Question 15: Provide your line of code below that will run the Backward Selection Regression.
Answer:
Question 16: Write the final regression model from the Backward Selection method and include the appropriate R2 value for the final model.
Answer:
Step 5:
Having estimated the linear model specification, we will next estimate the multiplicative power function specification. This specification assumes that, instead of Cases being a function of the sum of the predictor variables multiplied by a coefficient (that is estimated), Cases is the product of the predictor variables, each raised to the power of an estimated coefficient. This is easy to do, because if we take the natural logarithm of each side of the multiplicative power function model, it becomes a linear model of logs of the variables, and we can use standard linear regression to estimate the coefficients. To estimate the power function specification we must, therefore, apply a natural logarithm transformation to the dependent variable (Cases) and all the continuous (ratio or interval scaled) predictor variables. However, we do not apply the natural logarithm transformation to factor variables.
ple –
A power function model of egg sales as a function of egg prices, cereal prices, and chicken prices looks like Sale = beta0 x (EggPr)^beta1 x (CerealPr)^beta2 x (ChickenPr)^beta3 x First.Week, where beta0, beta1, beta2, and beta3 are the parameters we wish to estimate (x are multiplication). We transform this model into a form we can apply linear regression to by taking the natural logarithm of both sides, resulting in the equation log(Sales) = log(beta0) + beta1 x [log(eggPr)] + beta2 x [log(CerealPr)] + beta3 x [log(ChickenPr)] + beta4 x First.Week. This is now a linear model with target variable being log(Sales) rather than Sales, and the predictor variables being the terms inside the square brackets. When we run a multiple linear regression with these logged variables, the resulting estimated intercept is log(beta0). To find beta0, we simply take the inverse, exp(intercept) = exp(log(beta0)) = beta0. Similarly, the exponents in the power function formulation, beta1, beta2, and beta3, are the estimated coefficients.

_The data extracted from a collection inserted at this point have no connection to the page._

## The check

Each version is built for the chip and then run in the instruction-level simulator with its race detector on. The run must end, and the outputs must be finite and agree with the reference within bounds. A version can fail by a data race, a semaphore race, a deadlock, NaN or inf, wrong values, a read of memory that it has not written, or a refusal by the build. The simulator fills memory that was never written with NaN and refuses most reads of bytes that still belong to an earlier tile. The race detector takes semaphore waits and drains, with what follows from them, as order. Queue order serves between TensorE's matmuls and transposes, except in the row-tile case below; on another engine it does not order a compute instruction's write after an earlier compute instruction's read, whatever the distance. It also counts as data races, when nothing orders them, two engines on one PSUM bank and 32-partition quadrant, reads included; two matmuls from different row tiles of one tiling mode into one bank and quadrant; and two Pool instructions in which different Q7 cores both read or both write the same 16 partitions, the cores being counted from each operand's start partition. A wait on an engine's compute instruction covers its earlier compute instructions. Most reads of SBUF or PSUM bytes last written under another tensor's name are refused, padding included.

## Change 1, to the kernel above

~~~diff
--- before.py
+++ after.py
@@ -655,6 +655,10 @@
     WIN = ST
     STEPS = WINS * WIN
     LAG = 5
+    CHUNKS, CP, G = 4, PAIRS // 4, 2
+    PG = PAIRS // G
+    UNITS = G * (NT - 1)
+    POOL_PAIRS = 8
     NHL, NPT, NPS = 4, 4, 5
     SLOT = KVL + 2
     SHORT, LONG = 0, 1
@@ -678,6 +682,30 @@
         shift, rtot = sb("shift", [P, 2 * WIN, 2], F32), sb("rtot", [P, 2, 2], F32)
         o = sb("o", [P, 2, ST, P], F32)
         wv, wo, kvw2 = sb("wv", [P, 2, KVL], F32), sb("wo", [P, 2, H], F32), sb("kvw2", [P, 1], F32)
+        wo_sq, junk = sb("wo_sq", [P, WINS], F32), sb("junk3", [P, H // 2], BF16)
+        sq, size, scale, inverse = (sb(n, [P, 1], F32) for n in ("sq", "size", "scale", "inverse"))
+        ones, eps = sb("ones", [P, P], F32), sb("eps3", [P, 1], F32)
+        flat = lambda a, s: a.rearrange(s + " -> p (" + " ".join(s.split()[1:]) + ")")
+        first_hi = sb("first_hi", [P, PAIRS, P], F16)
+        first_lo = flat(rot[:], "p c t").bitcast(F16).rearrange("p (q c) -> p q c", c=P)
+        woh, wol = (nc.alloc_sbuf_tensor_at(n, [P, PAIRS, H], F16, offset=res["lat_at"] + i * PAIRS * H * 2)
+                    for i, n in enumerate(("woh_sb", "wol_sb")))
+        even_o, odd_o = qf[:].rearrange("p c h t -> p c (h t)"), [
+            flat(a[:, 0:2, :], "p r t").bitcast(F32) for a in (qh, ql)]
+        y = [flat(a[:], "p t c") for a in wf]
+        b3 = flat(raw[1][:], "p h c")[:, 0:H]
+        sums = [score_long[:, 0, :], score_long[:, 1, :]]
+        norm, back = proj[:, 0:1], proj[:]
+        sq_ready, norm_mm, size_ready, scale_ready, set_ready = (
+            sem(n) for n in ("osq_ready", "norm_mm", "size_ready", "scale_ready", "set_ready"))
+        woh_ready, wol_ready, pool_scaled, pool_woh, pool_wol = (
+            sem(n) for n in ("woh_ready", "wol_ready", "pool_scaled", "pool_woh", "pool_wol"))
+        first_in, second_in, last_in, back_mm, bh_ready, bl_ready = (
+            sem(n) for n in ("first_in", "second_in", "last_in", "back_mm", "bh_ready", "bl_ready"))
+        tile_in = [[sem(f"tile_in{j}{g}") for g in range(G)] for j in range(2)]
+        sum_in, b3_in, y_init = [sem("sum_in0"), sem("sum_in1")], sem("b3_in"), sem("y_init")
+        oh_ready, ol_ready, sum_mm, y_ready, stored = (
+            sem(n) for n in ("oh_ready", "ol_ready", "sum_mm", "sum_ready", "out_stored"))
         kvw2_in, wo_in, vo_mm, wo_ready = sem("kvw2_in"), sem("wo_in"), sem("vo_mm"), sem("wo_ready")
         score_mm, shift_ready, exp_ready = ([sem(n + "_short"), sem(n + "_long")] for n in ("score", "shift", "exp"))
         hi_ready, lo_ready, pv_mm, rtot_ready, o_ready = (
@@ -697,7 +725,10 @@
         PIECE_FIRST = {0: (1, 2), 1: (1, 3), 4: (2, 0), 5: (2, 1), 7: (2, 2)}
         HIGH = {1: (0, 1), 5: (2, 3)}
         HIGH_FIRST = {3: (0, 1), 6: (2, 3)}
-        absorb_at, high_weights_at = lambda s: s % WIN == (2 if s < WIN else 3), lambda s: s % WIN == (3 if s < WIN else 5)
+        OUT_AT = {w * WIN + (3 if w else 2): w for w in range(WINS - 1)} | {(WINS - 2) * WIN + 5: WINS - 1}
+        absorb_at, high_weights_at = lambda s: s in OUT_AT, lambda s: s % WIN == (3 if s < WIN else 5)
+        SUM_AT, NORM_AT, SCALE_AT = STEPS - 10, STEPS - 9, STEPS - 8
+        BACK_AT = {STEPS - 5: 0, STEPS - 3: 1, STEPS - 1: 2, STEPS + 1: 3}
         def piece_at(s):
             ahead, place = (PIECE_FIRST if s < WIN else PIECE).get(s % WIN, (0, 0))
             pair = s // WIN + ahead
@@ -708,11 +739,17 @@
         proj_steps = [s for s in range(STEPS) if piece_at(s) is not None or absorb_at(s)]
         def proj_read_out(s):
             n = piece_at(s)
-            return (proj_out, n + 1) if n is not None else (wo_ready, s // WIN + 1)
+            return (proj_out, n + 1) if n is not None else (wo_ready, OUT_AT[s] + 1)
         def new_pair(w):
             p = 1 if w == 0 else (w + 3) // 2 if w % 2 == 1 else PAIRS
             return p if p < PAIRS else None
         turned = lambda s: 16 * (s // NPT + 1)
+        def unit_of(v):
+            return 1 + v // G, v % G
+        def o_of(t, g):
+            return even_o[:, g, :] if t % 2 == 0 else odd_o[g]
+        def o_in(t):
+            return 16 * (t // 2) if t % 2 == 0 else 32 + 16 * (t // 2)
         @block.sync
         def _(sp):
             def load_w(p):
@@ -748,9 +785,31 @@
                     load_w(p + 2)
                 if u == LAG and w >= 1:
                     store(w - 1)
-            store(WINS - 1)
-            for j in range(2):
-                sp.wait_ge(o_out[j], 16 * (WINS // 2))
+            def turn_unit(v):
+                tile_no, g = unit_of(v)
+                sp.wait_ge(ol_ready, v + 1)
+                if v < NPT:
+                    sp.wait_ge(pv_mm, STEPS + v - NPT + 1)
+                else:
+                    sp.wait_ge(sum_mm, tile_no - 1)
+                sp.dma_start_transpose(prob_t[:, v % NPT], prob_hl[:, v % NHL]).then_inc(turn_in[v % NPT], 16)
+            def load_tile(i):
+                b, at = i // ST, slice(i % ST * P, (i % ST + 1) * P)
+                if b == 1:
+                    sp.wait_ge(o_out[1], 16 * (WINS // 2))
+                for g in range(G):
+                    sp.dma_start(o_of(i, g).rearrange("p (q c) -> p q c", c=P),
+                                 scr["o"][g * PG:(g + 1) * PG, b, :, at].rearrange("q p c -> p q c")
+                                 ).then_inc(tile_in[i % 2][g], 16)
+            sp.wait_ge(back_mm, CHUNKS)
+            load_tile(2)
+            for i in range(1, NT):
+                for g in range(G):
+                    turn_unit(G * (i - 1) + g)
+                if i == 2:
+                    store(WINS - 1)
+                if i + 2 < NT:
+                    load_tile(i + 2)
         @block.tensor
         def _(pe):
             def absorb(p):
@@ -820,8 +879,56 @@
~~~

Fit a OLS MLR to all the explanatory variables in the data set minus Week (no interaction terms). Using these same variables apply a multiplicative power function to the same variables. Compare the results of the two estimated models.
Question 17: Compare the results of the two estimated models. Question to consider when comparing the two models: Which fits the data better?, How do the estimated coefficients differ across these two models, particularly their signs and significance?, Although the magnitudes are very different between the two models, are the larger magnitudes in one model the same as the larger magnitudes in the other?, Which variables appear to have effects that are “robust” to the selection of a particular functional form (that is, remain fairly similar in sign and relative magnitude and significance in both models)?
Answer:
APPENDIX
All data visualizations that we ask for need to be included here with labeling for each graph (aka what step is it for?).